| Provided material |
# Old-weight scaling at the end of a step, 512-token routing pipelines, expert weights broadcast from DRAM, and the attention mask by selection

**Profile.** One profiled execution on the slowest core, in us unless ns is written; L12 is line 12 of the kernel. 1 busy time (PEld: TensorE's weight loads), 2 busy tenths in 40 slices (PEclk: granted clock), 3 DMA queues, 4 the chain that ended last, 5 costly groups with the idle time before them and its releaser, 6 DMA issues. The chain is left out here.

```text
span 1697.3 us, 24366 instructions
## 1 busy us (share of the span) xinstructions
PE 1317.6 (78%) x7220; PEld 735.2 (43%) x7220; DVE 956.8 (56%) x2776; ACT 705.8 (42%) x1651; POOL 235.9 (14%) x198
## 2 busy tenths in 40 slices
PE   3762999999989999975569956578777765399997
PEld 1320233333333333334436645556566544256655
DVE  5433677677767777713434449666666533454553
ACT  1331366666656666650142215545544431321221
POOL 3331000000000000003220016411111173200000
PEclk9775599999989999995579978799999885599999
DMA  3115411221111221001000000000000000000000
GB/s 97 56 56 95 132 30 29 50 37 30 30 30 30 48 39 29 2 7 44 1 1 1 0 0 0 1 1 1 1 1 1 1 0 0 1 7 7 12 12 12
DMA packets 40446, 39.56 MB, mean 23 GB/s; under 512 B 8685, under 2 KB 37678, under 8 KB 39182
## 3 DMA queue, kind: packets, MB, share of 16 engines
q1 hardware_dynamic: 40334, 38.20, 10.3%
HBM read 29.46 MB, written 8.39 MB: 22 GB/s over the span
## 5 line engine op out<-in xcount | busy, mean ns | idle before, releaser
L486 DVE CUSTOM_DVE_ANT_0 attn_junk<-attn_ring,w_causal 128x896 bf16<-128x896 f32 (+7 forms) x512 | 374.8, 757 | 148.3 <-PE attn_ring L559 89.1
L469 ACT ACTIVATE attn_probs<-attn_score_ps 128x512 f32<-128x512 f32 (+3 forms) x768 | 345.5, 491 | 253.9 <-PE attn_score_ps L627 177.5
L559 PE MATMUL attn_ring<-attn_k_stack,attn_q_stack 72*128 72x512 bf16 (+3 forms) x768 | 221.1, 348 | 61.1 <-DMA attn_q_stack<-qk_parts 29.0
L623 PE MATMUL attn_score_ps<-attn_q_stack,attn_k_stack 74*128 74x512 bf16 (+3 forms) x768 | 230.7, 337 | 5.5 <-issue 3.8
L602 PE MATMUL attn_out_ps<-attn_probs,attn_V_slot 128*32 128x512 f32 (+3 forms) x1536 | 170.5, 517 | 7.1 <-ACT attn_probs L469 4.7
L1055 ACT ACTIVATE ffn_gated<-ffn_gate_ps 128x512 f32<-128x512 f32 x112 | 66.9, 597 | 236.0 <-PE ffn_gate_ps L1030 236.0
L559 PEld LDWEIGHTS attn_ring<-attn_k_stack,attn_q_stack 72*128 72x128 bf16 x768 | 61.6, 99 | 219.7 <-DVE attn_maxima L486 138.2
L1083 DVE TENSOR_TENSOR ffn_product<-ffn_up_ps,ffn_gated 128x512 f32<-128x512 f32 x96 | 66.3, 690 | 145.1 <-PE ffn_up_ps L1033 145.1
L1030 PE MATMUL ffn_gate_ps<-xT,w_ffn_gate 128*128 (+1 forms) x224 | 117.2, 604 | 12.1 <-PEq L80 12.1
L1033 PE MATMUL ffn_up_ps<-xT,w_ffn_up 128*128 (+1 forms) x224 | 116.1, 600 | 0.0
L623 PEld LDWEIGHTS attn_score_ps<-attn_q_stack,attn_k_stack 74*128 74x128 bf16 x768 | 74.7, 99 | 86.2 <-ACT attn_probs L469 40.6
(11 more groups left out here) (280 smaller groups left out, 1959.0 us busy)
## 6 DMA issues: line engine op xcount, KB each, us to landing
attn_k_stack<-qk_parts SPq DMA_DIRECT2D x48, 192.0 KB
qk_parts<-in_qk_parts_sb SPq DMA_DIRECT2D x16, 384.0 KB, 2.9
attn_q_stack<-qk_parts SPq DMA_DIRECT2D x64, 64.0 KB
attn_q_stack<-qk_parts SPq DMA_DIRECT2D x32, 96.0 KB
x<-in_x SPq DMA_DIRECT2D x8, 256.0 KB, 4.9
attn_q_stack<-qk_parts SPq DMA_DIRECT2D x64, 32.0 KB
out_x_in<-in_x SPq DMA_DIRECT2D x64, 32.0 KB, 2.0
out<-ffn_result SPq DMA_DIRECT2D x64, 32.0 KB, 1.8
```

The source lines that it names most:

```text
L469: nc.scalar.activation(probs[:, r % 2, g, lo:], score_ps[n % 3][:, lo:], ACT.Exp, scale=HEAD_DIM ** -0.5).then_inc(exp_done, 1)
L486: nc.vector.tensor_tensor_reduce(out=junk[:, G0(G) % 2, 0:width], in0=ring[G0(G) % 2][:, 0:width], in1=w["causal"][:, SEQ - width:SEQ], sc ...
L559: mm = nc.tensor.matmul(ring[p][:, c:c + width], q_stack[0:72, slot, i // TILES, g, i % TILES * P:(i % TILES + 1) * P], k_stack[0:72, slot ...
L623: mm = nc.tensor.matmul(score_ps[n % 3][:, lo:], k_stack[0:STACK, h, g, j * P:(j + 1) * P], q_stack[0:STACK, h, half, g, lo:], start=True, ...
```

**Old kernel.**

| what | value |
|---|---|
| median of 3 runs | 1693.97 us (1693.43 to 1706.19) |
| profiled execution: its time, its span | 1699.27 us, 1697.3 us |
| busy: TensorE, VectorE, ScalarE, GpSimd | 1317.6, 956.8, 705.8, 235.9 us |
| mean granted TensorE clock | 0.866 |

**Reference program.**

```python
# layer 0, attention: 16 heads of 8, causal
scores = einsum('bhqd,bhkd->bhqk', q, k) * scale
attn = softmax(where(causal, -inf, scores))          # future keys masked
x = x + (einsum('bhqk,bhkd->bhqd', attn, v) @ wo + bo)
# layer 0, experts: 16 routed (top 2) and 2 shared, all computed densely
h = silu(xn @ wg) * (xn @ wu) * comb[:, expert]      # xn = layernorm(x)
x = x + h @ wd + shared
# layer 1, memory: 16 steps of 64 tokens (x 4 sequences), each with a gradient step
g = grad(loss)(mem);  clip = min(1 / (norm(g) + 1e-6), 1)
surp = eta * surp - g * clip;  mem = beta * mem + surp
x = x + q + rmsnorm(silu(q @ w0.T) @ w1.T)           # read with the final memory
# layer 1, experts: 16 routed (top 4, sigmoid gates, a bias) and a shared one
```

==

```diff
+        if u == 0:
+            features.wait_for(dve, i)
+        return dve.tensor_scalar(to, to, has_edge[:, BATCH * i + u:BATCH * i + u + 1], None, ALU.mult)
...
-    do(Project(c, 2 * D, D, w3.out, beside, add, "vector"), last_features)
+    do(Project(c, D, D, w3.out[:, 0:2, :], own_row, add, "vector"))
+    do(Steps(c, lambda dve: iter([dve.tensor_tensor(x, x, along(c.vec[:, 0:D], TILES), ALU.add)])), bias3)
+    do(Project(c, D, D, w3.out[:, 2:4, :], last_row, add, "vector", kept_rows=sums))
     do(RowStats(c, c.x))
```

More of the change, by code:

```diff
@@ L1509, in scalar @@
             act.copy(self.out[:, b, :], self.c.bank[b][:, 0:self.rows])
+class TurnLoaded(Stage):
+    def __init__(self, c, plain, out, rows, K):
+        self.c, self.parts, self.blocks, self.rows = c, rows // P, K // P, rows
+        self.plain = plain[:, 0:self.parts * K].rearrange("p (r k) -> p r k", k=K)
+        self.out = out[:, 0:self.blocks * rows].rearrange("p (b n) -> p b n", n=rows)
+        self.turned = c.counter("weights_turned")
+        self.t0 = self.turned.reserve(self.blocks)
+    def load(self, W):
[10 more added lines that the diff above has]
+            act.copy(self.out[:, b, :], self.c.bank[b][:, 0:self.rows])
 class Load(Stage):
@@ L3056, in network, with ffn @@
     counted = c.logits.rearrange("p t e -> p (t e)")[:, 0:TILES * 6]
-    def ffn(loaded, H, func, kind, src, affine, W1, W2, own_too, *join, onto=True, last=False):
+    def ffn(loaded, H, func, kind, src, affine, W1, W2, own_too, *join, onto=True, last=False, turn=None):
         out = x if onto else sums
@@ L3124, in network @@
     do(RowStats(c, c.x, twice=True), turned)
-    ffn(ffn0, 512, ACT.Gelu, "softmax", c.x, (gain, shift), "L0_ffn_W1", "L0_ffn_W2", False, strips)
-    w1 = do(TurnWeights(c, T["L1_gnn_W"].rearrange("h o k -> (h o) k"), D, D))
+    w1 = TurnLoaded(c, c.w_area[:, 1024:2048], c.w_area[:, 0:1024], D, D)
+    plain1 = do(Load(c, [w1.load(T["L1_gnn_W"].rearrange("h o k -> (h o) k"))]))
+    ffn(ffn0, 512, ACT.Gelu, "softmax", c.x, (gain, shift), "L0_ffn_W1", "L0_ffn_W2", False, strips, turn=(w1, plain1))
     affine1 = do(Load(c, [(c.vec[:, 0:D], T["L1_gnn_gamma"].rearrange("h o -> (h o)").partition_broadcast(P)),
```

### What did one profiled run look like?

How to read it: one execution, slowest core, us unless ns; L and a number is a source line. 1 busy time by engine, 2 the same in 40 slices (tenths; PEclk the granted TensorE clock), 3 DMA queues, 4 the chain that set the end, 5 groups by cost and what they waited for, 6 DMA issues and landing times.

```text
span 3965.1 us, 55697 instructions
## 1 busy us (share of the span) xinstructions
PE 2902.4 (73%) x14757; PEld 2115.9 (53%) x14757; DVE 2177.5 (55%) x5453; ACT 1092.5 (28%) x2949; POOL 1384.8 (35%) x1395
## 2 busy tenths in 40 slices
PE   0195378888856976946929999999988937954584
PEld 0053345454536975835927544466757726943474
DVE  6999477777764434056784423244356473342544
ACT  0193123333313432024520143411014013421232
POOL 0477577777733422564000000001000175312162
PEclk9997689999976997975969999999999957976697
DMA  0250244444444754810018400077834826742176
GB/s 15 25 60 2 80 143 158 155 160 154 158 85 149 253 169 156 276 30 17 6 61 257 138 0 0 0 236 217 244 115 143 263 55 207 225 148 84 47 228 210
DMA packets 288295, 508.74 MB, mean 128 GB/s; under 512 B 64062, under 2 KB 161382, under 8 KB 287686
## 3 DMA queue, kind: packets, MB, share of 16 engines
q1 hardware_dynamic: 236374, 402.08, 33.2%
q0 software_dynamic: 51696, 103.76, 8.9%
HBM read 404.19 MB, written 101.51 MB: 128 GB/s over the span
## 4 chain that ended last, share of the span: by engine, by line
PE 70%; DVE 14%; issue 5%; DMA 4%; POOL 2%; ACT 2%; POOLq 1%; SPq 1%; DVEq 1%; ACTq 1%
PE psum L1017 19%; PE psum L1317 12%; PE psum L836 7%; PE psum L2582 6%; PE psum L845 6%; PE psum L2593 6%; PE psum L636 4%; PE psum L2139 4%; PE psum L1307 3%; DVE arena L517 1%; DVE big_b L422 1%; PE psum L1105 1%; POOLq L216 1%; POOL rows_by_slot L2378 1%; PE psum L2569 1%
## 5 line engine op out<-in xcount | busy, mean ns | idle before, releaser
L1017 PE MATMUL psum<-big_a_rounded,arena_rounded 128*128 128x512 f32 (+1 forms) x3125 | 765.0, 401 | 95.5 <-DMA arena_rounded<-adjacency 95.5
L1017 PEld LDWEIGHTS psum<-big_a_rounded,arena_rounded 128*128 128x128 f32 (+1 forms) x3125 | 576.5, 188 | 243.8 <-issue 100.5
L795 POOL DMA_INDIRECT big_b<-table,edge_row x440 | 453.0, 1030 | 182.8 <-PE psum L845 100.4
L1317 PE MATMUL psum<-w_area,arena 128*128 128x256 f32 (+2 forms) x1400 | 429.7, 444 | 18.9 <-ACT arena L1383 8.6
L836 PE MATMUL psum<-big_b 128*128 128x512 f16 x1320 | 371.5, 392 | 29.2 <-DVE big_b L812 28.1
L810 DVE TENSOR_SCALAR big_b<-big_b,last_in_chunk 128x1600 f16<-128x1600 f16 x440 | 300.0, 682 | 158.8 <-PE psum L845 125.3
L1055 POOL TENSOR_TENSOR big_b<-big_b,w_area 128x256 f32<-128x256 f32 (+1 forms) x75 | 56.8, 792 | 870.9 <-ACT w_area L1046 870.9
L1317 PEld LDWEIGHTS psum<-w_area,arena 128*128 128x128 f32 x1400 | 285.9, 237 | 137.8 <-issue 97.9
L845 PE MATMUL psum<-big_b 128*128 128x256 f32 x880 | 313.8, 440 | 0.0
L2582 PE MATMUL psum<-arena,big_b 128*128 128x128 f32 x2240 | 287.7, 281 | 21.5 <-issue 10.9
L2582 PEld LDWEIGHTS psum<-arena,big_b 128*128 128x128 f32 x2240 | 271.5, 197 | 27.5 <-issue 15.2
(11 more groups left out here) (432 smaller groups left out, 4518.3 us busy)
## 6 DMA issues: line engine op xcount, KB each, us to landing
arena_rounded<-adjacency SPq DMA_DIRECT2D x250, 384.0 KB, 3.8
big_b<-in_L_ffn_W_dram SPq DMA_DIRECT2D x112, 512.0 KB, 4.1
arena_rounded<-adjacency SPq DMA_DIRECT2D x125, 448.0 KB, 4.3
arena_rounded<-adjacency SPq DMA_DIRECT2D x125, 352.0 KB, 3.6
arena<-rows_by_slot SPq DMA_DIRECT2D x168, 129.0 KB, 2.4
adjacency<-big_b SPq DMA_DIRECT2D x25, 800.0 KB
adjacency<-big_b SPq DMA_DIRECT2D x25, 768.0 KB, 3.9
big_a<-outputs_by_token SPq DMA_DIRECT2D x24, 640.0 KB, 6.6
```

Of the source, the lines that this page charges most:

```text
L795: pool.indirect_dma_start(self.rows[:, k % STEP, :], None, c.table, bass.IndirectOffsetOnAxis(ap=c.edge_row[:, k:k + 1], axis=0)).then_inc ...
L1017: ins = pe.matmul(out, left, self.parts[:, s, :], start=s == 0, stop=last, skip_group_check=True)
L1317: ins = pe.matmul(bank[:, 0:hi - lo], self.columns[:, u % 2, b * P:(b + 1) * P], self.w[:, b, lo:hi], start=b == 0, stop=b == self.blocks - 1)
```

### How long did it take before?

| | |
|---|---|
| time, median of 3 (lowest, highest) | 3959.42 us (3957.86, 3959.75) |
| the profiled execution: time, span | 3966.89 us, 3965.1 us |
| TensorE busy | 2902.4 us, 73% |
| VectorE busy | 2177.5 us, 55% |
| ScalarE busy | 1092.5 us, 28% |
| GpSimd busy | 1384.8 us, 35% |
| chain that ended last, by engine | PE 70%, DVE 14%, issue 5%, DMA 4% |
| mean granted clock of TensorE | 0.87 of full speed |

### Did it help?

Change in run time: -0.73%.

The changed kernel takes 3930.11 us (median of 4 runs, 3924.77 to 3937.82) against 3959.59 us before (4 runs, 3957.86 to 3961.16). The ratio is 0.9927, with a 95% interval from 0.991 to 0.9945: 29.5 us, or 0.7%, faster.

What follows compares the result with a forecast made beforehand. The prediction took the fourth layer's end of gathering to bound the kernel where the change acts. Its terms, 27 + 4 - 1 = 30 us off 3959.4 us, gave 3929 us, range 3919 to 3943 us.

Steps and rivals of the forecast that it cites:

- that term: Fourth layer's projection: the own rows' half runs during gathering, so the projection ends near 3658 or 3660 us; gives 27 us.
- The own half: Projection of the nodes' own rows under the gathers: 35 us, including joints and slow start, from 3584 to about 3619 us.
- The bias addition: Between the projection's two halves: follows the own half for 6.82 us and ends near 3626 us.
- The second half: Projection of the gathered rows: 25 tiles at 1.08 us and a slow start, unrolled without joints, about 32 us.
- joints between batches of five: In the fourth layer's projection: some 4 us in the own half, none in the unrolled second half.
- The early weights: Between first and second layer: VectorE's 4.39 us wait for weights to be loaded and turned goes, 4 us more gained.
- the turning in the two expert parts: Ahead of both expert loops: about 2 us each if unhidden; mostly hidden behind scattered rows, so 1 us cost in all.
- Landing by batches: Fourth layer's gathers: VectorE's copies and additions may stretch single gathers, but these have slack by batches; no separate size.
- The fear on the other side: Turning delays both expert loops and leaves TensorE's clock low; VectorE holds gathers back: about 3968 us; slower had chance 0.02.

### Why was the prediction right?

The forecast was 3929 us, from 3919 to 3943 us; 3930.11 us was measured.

==

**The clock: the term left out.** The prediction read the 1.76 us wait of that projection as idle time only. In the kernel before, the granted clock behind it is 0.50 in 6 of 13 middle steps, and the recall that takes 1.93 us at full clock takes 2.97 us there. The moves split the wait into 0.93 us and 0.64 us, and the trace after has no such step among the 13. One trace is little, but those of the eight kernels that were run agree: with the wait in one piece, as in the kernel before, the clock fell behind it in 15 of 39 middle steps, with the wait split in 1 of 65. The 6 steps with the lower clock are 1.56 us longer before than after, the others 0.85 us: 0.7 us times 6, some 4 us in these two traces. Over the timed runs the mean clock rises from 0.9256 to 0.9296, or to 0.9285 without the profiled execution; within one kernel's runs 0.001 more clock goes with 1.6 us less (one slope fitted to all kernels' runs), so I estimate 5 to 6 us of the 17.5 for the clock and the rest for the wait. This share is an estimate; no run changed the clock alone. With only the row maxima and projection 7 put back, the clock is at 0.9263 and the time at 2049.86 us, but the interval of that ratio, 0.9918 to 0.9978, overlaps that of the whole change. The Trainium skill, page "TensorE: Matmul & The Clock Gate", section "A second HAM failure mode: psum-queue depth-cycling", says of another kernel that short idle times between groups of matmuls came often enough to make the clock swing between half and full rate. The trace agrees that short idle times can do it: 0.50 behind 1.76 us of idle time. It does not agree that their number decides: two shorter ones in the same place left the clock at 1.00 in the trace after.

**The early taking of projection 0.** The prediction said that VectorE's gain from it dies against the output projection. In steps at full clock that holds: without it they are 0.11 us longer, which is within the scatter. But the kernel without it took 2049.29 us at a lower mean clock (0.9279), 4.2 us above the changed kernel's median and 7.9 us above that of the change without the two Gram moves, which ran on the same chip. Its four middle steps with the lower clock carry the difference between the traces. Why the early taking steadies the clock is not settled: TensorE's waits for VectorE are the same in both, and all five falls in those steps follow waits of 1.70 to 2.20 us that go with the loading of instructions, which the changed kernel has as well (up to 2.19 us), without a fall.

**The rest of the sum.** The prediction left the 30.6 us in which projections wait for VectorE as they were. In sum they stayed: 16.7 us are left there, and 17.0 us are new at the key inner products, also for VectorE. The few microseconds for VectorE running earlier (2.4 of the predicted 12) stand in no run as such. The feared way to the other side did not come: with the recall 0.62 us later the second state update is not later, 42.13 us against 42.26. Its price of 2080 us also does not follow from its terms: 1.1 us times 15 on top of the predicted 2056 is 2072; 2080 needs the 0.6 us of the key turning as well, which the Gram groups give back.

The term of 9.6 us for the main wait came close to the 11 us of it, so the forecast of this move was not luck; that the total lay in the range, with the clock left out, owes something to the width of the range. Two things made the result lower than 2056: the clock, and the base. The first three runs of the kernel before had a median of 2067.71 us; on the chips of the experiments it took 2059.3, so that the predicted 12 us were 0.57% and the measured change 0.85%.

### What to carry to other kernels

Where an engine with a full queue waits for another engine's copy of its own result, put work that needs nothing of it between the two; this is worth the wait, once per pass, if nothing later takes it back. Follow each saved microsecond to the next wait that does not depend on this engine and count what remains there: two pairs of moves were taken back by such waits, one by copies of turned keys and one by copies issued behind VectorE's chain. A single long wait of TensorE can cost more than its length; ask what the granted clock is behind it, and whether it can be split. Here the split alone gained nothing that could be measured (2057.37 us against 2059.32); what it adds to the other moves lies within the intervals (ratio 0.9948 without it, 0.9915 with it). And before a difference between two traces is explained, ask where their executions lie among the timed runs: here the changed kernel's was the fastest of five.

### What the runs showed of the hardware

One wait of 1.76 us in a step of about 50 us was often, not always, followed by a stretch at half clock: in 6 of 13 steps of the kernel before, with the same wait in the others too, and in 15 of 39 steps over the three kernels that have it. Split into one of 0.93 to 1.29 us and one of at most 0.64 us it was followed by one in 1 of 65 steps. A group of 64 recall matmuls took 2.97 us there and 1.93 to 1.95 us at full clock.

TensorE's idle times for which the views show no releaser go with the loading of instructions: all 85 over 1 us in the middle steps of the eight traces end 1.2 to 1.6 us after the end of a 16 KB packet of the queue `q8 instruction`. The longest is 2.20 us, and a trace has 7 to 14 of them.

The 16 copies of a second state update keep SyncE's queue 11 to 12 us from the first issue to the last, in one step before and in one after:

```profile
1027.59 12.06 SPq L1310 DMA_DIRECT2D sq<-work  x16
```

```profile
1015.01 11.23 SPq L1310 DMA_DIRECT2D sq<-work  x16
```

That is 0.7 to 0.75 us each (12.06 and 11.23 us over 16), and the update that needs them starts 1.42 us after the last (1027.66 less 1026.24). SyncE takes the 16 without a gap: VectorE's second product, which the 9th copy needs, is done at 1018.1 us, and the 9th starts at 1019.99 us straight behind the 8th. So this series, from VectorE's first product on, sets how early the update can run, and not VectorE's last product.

| Exercise brief |
Only the lines containing "strips" are needed; pull them out of the listing.

| Solution for this problem |
-    ffn(ffn0, 512, ACT.Gelu, "softmax", c.x, (gain, shift), "L0_ffn_W1", "L0_ffn_W2", False, strips)
+    ffn(ffn0, 512, ACT.Gelu, "softmax", c.x, (gain, shift), "L0_ffn_W1", "L0_ffn_W2", False, strips, turn=(w1, plain1))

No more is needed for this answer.